SCHOENBERG: Pelleas und Melisande. Erwartung* / *Sara Jakubiak, sop; Bergen Philharmonic Orch.; Edward Gardner, cond / Chandos CHSA-5198
I’ve often said that a lot of “modern” music doesn’t really allow much leeway in interpretation because its creators were very specific in exactly what tempi, phrasing and dynamics they wanted in their scores, but this doesn’t always apply to that late Romantic music that bordered on the modern. In the French school, you have Debussy and Ravel; in the Russian, Scriabin; and in the German, Mahler and Schoenberg, who was in part strongly influenced by Mahler, particularly in his earlier years.
And although Erwartung is, like the second half of Gurre-lieder, a work right on the hot edge of modernism, it too has developed a performance tradition, but this is clearly truer of his very Romantic Pelleas und Melisande. Most interpreters follow the lead of the great, late Robert Craft, giving it a passionate but fairly stoic reading, but in this new recording British conductor Edward Gardner clearly ties it to the late tone poems of Richard Strauss, and perhaps even a bit like Wagner. Legato phrases are played very legato, yet the powerful passages do not lack the proper impact.

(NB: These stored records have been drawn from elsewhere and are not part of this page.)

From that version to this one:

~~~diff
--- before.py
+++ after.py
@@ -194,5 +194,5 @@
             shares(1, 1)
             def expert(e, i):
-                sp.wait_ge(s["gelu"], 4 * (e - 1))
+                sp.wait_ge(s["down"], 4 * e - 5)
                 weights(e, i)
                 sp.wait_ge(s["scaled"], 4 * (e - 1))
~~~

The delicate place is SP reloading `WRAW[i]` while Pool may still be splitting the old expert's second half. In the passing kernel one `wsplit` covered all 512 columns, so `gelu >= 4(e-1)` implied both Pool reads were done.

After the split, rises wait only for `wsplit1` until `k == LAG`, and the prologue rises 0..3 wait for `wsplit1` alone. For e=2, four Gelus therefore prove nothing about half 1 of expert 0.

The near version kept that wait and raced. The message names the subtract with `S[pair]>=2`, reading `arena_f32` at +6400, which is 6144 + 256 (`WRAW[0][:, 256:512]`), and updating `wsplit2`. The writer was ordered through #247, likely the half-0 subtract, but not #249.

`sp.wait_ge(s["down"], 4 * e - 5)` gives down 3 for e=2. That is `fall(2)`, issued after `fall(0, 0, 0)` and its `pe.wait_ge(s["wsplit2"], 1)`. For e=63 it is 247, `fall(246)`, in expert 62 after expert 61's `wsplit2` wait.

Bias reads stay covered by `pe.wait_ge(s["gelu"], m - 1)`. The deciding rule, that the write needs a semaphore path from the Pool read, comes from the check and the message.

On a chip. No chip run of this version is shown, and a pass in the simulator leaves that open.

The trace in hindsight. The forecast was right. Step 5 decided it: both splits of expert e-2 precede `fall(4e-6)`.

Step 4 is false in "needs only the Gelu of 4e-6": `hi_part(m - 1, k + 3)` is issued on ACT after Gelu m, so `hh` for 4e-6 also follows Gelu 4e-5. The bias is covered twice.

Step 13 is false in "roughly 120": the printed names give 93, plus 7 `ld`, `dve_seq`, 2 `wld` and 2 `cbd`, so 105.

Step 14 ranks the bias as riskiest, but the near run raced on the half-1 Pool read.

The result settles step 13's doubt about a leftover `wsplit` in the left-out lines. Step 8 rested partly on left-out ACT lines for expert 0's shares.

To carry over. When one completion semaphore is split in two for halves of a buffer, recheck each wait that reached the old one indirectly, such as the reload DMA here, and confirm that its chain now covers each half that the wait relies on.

But then, I’ve noticed this as a tendency among British conductors in general when approaching the music of serial composers. Jeffrey Tate did much the same thing with Berg’s Lulu, and in that case I liked his approach very much because he made the score sound more like music that had a connective flow rather than a score that emerged in what, for lack of a better term, I would describe as “broken steps,” and it helped to bind the scenes and acts together in a remarkable manner. Thus it is not necessarily a bad thing, just very different from what we are used to hearing. With that being said, I still prefer the recordings of this work by Craft and Michael Gielen. Gielen plays this piece with a bit more sweep than Craft, but not quite as Romantically phrased as this one.
Gardner brings the same sensibilities to Erwartung, sung very prettily and with good interpretation by one Sara Jakubiak. She is a soprano with a lean, very bright timbre, good tonal focus and quite good diction. Hers is a performance very similar to the one that the great Magda Laszlo gave with Hermann Scherchen back in the 1950s. Although no one holds a candle to the late Jessye Norman’s recording with James Levine on Philips, this is still an exceptionally fine performance that keeps the listener riveted. In addition, Gardner here brings out some remarkable details in the orchestra, such as the low bassoon episode and other wind instruments. Although Norman is still my gold standard, I can easily rate this as the second-best digital recording of this challenging work.
So there’s my review. The choice is yours!